Description
I'd like to propose a small project aimed at updating tests in the Perl core distribution. This proposal has two intended audiences:
-
Core committers and other veteran committers who might be able to tell us why we should not embark on this project.
-
First-time or new contributors who will actually execute the project as a series of pull requests to be reviewed by core committers.
The focus of the project will be the 8 test files found in dist/IO/t
which do not use either Test::More
or the core distribution's own t/test.pl
to generate TAP output. These test files, which date from the earliest days of Perl 5 (or possibly earlier), each generate output by using manually coded print ok
or print not ok
statements.
$ ack -L '^use Test::More' ../dist/IO/t/*.t | xargs ack -L 'test\.pl' | xargs ls |sort
../dist/IO/t/io_const.t
../dist/IO/t/io_dup.t
../dist/IO/t/io_pipe.t
../dist/IO/t/io_poll.t
../dist/IO/t/io_sel.t
../dist/IO/t/io_sock.t
../dist/IO/t/io_tell.t
../dist/IO/t/io_unix.t
Since it is cumbersome to include test descriptions (alternatively called 'names' or 'labels') in that approach, 7 of these 8 files have no descriptions whatsoever and the eighth has only a handful.
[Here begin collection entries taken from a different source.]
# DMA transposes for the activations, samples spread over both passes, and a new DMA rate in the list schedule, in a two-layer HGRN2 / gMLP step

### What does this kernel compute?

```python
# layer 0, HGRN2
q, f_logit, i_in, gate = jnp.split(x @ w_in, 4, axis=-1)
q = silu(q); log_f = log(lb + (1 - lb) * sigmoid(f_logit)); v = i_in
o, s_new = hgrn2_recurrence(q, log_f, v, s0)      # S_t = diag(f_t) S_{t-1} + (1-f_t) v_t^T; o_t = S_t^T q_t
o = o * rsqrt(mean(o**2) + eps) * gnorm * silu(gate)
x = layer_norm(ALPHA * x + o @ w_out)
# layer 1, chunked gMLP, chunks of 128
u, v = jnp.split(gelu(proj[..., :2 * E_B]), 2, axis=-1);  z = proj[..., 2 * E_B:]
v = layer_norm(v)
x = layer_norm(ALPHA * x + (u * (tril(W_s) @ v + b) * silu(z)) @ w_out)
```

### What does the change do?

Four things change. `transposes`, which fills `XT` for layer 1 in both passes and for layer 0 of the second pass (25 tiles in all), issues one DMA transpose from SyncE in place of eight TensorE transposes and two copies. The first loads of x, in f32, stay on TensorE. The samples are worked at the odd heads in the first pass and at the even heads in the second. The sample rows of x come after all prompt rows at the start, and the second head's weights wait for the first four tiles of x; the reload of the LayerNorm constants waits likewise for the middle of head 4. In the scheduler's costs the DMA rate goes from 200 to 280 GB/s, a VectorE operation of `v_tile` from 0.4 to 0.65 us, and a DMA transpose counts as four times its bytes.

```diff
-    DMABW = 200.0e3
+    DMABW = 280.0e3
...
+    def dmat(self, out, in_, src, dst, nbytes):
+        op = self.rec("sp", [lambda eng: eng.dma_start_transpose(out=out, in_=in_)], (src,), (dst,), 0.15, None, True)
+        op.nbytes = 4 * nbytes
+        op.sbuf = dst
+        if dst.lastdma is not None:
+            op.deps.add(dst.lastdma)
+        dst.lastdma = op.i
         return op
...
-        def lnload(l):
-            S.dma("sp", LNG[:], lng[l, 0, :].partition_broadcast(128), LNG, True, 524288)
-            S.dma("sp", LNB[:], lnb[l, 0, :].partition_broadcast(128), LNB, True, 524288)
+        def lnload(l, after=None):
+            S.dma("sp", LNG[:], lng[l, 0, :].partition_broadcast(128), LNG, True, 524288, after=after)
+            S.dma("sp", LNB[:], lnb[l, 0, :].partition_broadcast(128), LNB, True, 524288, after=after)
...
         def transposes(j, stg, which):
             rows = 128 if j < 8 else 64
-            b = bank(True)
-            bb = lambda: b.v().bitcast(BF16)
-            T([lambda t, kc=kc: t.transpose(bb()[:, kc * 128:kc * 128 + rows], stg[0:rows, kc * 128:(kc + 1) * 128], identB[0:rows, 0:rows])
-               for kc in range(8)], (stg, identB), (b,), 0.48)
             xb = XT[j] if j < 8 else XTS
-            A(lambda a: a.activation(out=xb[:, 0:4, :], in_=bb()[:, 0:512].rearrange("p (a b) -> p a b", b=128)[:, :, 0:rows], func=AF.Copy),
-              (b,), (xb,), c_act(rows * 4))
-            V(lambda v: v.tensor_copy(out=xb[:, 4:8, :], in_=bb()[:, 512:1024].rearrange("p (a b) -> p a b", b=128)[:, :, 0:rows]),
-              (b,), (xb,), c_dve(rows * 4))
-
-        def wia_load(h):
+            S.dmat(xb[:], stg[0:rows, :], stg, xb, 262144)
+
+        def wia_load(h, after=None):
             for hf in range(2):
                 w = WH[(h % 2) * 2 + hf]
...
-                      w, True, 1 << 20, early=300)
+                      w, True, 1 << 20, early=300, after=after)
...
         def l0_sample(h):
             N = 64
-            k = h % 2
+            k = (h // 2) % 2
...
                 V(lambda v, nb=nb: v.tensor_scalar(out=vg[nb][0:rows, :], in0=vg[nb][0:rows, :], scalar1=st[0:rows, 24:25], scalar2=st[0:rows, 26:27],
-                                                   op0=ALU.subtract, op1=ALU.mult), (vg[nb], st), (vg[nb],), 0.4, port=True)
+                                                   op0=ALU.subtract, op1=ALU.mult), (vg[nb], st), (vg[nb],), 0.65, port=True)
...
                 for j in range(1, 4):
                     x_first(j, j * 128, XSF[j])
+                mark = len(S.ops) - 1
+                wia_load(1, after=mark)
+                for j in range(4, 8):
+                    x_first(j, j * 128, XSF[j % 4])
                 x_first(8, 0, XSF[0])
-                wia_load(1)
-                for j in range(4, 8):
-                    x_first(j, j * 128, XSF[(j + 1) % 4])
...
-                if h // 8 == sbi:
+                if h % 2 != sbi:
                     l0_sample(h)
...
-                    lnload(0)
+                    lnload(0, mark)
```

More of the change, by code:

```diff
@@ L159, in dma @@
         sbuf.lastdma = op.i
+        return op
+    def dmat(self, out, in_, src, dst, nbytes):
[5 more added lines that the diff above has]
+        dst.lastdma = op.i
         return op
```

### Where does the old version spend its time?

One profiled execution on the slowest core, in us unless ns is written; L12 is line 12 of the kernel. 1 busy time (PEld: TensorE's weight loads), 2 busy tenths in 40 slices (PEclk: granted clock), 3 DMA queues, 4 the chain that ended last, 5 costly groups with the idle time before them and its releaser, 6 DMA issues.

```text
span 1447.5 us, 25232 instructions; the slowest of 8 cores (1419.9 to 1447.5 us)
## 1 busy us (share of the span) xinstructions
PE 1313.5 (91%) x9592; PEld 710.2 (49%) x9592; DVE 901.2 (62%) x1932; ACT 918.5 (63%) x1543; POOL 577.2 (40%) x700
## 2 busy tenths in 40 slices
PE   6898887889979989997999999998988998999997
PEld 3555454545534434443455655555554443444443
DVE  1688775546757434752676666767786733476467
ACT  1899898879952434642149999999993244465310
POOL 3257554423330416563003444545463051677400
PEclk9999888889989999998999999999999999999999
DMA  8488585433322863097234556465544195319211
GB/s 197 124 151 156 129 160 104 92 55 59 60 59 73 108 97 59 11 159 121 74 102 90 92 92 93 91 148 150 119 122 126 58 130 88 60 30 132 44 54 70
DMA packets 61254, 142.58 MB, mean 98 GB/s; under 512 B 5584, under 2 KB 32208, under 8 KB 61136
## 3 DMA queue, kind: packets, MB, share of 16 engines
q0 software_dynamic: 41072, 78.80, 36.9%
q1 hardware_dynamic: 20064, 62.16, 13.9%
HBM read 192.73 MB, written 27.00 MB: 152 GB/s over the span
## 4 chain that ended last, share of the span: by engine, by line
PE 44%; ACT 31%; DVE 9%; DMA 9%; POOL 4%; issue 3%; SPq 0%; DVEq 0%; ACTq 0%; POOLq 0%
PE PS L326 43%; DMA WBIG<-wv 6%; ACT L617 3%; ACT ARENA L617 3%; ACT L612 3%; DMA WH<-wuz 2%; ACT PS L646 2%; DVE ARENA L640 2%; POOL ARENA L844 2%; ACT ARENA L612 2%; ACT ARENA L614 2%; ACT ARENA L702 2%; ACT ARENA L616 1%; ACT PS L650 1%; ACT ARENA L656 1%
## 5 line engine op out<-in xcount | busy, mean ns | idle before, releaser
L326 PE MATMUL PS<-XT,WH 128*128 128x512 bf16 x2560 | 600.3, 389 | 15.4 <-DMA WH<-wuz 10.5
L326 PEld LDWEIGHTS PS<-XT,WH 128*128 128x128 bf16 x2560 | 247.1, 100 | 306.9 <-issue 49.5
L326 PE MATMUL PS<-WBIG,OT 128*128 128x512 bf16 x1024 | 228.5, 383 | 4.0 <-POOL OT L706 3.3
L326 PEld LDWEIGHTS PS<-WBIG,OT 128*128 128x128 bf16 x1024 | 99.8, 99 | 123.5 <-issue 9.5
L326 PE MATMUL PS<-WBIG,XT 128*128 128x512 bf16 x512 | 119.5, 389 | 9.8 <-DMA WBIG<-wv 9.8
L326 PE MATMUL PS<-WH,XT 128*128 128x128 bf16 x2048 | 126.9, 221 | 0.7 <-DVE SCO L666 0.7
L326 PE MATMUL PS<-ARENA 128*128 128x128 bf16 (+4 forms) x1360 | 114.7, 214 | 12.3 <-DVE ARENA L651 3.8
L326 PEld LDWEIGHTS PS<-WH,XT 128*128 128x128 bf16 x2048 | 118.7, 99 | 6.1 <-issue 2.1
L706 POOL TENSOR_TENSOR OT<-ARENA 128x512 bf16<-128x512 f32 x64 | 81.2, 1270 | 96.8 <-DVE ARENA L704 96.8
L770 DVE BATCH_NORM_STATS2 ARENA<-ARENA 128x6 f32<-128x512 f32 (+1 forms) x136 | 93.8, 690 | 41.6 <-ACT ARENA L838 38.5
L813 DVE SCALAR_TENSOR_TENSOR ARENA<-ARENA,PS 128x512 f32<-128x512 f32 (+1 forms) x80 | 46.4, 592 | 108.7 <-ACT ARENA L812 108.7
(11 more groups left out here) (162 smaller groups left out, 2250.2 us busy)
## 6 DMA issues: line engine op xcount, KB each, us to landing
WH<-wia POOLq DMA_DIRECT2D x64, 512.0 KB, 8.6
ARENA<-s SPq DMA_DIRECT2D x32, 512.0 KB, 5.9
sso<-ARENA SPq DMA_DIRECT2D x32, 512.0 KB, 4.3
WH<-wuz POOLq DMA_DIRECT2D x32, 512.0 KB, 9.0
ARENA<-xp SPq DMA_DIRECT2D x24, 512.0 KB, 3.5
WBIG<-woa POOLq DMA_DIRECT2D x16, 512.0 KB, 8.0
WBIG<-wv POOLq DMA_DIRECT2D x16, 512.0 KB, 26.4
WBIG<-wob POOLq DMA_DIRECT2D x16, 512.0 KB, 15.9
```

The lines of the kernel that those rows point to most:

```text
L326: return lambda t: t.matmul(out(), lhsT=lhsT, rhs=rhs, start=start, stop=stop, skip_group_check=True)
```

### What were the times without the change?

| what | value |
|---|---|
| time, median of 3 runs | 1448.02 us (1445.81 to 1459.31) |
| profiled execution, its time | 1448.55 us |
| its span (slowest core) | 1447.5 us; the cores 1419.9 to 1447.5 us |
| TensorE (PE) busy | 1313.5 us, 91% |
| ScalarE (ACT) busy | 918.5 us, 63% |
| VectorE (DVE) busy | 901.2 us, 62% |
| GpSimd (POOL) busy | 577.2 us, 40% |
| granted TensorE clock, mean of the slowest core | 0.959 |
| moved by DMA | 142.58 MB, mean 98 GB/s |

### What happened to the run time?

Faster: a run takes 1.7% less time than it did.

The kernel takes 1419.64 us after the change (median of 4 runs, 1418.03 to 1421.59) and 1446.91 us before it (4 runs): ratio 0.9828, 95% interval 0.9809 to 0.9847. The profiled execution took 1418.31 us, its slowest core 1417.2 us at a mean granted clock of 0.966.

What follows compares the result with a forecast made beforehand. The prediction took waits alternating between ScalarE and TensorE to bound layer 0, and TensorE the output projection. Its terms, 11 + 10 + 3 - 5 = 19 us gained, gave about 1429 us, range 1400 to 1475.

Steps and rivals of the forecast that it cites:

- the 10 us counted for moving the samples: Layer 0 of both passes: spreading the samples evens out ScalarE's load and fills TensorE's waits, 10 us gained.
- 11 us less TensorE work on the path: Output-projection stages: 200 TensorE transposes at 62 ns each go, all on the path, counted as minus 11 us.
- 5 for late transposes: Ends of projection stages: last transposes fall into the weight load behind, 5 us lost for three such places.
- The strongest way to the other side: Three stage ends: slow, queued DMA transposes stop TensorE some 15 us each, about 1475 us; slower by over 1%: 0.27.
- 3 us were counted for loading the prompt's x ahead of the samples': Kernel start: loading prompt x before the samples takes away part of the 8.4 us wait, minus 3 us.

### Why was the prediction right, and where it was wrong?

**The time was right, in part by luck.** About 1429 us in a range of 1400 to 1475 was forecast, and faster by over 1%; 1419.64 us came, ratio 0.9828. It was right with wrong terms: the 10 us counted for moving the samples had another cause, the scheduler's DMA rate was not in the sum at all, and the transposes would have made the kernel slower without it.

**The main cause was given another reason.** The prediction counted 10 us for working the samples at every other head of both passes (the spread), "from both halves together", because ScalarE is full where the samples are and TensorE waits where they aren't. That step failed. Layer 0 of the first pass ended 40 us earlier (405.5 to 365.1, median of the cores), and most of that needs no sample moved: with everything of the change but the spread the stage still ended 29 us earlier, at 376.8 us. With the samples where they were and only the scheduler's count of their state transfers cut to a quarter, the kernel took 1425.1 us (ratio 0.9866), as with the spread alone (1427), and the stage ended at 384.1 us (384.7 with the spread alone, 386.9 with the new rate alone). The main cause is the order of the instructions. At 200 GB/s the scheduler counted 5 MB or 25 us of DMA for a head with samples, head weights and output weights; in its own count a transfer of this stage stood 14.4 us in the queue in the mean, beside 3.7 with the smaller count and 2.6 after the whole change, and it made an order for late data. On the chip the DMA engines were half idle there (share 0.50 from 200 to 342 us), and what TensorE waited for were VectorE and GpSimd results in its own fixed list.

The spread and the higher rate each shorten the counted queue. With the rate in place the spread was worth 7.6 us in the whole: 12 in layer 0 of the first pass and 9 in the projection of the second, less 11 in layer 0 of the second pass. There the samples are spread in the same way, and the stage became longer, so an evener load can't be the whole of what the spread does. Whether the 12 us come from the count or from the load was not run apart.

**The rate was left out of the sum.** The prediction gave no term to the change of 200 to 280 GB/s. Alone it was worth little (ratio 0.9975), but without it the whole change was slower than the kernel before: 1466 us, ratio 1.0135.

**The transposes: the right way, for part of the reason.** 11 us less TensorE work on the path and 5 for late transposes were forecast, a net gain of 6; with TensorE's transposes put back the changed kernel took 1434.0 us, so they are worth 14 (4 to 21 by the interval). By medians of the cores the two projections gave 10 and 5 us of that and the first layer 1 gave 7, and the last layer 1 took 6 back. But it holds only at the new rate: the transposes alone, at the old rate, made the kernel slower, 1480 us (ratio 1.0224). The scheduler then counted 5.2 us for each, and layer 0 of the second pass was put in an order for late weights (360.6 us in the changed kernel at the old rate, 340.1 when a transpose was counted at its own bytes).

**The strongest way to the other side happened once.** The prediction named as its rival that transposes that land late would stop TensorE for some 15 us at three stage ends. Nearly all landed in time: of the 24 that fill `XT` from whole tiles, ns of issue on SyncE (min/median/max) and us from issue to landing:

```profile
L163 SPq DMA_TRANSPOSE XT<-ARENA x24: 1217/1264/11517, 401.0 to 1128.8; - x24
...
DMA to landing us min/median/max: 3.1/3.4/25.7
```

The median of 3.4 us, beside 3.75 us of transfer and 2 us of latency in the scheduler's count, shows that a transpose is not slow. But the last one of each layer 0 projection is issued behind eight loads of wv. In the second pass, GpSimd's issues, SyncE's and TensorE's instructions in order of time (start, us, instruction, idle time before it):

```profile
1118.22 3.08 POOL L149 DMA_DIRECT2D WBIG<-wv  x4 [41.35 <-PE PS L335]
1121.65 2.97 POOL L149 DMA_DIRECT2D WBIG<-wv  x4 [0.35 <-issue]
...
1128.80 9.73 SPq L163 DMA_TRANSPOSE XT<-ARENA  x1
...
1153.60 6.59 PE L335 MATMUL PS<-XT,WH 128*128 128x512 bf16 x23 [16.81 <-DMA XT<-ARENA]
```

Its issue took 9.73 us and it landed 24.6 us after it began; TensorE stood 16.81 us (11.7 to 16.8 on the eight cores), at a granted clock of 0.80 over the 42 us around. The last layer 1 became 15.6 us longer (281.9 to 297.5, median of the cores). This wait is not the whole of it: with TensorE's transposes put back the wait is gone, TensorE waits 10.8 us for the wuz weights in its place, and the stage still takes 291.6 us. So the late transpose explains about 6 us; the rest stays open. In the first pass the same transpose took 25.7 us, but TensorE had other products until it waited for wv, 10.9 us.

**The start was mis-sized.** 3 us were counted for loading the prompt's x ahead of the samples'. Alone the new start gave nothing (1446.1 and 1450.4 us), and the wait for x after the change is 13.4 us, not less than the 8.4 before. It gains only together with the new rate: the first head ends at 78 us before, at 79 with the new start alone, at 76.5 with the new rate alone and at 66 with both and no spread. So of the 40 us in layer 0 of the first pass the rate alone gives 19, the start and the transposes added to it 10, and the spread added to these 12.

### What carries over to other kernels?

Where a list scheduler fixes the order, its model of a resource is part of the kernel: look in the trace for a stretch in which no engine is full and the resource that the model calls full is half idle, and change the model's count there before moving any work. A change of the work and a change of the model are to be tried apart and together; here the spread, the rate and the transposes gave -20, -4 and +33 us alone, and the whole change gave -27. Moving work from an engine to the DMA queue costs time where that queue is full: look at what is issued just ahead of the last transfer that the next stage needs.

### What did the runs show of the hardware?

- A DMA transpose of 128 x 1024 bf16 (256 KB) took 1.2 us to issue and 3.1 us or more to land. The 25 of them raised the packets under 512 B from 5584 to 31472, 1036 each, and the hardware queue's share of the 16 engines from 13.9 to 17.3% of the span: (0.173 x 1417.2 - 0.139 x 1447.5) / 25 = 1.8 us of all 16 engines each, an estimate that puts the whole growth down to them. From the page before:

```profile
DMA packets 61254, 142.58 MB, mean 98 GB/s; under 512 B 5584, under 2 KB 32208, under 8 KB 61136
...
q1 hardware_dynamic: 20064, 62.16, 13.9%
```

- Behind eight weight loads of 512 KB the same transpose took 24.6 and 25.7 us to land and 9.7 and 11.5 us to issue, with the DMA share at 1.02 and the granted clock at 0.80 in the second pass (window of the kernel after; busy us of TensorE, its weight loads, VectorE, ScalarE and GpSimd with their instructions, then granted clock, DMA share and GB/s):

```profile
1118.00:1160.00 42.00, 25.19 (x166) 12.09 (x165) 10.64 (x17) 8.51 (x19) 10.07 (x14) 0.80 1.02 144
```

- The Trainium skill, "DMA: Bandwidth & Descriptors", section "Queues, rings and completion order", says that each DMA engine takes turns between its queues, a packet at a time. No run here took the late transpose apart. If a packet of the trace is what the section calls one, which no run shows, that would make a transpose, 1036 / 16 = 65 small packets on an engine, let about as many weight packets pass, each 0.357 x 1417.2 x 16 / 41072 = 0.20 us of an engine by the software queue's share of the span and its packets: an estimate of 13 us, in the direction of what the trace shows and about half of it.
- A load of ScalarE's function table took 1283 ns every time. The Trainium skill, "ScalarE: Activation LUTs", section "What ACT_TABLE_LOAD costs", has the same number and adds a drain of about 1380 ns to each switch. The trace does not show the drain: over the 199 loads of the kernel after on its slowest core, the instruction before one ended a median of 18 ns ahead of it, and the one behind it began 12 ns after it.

So when a particular unit test fails, all we get is a number.
This is particularly annoying when one of these tests fails during smoke-testing (as io_poll.t
did for me within the past week).
A separate pull request should be prepared for each file (in part to encourage multiple participants in this project). The first commit in each p.r. should simply convert a given file to use Test::More
without adding any new descriptions. The second commit should add the descriptions. In the course of preparing test descriptions participants will necessarily have to learn a lot about I/O operations whose fundamentals date back to the early days of Unix. (I myself have rarely written Perl code directly using these operations, much less testing them.)
Core Committers: Is there any reason we should not convert these files to Test::More
? @toddr @atoomic @ilmari @tonycoz
Once we've handled any objections we'll make a more formal call for volunteers.